Genus specific protein patterns of virusesAuthor(s): Sandeep Bansode
In the era of emerging and re-emerging viral infections, diagnostics and its allied fields have a significant role to play in combating the diseases. Enormous amount of the molecular sequence data available within the property right has the potential to contribute in a very major way within the development of novel diagnostic tools. One in every of the perquisites for such a study is that the identification of signature sequences i.e., small stretches of protein/nucleotide sequences that are unique to a given family/genus/organism.
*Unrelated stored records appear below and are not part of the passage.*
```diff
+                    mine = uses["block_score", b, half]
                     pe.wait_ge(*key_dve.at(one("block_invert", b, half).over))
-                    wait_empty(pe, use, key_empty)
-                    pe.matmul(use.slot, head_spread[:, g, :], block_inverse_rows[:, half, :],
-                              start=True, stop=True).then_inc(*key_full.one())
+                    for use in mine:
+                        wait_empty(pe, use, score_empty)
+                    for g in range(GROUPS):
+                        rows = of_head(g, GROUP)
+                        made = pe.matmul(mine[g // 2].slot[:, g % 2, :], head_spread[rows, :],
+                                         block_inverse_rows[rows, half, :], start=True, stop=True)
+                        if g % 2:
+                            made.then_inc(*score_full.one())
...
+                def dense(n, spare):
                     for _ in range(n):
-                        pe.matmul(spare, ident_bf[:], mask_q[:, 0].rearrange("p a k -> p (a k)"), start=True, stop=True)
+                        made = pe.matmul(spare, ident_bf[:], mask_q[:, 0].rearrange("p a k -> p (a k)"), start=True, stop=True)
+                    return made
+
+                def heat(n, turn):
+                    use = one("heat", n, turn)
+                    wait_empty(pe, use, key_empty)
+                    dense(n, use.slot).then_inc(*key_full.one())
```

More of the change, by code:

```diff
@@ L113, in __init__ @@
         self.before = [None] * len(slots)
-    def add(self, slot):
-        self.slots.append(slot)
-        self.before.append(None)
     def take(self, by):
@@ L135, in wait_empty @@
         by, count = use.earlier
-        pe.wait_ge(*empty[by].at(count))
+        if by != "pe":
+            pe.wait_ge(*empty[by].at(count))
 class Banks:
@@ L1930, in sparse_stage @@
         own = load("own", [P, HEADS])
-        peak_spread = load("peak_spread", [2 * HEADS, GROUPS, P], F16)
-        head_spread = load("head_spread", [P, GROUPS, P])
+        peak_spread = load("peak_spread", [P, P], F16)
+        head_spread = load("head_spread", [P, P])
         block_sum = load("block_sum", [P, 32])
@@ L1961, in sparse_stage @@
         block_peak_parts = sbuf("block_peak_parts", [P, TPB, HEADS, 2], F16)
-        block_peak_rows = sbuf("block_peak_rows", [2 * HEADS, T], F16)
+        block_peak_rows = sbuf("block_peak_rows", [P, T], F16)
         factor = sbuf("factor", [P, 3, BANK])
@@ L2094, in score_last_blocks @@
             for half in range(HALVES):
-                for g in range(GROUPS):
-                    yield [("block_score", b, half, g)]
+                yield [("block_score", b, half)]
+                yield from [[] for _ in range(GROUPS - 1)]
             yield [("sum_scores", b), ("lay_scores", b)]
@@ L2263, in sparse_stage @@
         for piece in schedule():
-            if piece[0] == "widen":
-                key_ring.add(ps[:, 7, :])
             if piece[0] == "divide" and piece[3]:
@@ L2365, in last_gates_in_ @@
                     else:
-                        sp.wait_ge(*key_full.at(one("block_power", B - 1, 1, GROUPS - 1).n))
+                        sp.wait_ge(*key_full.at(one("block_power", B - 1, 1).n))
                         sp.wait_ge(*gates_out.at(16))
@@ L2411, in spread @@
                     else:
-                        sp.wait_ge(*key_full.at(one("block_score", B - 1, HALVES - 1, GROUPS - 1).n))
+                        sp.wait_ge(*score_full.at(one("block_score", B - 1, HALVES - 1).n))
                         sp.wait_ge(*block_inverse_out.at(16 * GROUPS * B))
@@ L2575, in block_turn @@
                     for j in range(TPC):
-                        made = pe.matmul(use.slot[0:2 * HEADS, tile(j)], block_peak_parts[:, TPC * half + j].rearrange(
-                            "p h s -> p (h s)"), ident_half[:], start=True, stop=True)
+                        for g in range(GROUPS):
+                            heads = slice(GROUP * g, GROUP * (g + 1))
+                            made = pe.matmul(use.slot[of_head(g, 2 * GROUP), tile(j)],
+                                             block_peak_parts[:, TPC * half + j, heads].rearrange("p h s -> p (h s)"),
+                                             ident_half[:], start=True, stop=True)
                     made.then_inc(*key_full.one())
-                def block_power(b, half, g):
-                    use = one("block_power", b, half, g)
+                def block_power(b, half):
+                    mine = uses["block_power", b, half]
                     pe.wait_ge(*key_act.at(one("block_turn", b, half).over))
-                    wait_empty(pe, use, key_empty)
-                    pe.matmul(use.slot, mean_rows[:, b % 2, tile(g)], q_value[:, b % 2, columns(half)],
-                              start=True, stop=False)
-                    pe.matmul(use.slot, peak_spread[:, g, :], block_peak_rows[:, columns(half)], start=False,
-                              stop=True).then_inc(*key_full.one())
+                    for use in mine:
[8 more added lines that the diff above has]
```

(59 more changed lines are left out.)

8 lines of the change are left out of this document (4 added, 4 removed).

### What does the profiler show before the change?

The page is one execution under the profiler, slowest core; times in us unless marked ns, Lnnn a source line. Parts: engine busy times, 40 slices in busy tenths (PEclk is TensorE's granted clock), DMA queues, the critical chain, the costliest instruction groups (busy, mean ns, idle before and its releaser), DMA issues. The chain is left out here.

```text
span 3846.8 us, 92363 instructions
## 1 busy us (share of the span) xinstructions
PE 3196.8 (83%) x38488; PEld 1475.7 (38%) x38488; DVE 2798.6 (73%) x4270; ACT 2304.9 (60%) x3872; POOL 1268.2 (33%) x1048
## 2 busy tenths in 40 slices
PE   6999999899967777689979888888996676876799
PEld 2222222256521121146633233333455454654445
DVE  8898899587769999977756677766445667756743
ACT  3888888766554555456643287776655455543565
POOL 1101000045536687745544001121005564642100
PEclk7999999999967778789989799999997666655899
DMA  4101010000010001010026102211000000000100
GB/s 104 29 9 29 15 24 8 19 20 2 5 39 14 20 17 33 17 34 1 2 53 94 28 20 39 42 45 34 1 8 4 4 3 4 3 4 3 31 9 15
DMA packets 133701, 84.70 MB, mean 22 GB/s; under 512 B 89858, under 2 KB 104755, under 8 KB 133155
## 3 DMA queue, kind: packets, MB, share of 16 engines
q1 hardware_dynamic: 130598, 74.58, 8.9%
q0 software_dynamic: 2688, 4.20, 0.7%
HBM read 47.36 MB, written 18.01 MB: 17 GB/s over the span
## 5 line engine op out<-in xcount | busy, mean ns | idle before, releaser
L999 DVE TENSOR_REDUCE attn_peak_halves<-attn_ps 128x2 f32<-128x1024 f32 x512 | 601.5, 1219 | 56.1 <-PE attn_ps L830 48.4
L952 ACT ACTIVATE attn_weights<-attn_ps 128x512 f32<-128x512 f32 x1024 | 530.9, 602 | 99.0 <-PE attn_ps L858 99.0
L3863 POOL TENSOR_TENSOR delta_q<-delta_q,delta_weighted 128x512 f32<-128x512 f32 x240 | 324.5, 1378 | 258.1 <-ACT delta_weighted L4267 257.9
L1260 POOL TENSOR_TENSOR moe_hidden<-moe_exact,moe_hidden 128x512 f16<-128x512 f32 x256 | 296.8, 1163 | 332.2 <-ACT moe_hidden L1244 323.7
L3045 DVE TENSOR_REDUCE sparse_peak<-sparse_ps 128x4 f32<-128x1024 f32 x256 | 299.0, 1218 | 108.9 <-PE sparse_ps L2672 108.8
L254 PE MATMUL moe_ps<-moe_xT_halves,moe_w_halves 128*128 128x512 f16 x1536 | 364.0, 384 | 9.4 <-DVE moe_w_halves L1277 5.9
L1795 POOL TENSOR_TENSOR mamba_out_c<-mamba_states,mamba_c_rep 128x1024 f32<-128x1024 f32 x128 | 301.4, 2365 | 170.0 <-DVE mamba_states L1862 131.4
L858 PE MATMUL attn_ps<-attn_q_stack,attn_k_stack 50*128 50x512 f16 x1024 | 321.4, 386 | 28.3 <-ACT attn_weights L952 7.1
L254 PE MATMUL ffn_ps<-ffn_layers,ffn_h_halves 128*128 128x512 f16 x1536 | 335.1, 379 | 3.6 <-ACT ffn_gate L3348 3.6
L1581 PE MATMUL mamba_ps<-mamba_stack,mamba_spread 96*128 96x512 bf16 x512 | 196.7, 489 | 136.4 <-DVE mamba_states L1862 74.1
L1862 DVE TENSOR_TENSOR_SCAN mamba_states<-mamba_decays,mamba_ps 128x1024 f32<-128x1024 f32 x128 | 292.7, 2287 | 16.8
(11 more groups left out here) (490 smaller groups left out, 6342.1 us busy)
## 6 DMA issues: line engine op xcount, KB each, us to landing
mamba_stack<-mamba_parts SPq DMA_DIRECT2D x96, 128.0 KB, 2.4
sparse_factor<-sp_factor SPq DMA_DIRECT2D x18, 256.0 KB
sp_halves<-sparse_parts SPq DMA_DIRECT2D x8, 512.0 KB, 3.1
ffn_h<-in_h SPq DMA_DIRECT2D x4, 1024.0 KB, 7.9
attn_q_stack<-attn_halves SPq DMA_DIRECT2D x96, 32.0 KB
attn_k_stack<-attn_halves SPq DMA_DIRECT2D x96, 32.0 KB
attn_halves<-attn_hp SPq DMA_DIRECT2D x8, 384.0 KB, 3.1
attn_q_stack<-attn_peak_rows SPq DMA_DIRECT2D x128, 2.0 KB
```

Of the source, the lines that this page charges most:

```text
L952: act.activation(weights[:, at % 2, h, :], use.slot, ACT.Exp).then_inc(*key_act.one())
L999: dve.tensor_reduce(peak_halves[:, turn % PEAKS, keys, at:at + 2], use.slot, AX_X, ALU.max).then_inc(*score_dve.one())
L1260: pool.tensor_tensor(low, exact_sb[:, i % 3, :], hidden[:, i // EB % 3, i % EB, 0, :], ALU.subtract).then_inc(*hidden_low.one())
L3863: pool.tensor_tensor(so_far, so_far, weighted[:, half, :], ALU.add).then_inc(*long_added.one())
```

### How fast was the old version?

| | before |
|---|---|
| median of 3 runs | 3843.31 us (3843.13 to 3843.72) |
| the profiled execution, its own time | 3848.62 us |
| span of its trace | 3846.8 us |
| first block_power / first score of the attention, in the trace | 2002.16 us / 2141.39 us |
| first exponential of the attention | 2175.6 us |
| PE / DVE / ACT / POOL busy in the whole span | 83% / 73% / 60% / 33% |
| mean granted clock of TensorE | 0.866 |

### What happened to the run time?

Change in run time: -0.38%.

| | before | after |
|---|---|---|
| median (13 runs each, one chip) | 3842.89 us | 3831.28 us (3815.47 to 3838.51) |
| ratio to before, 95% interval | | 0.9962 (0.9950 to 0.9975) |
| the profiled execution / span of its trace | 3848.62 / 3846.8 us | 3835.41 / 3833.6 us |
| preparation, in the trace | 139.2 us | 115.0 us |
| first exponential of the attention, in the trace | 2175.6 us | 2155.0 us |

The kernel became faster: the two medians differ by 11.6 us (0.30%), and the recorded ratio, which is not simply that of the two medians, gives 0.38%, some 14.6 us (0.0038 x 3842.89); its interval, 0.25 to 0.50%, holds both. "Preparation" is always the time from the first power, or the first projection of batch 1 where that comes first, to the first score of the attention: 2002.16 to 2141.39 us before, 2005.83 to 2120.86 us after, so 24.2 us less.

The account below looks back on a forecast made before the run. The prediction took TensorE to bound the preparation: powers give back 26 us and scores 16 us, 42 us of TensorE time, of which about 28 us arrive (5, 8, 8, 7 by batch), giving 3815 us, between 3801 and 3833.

There exist several resources within the property right archiving signature sequences of proteins supported sequence identity/ similarity. However, these resources don't take under consideration the taxonomic information which encompasses a significant role to play in viral diagnostics. The current study is an endeavour to explicitly take under consideration the taxonomic information and thereby derive genus-specific signature sequences of viral proteins. The VirGen database provides early data for obtaining patterns, such as multiple sequence alignment (MSA). The patterns are extracted from the MSA using a perl script written in-house. The patterns are then confirmed by searching the NCBI non-redundant protein sequence database, allowing the sensitivity and specificity to be calculated. True-positives and true-negatives datasets are required for this validation. The total number of species belonging to a specific genus is retrieved using an Entrez query from the NCBI taxonomy database, yielding a true-positive dataset. Any protein sequence from a genus other than the one in question was included in the true-negative dataset. Patterns could be discovered for 125 of the 262 proteins in VirGen belonging to 19 families (RNA viruses), all of which clearly separated true-positives and false-positive sequences. These patterns are discovered to be part of crucial functional areas including the active site and dimerization interface when mapped onto their respective 3D structures (25 unique entries in Protein Data Bank). The resulting unique viral signature sequences/peptides can be used not only in detection tests and treatments, but also as prospective targets for viral vaccines.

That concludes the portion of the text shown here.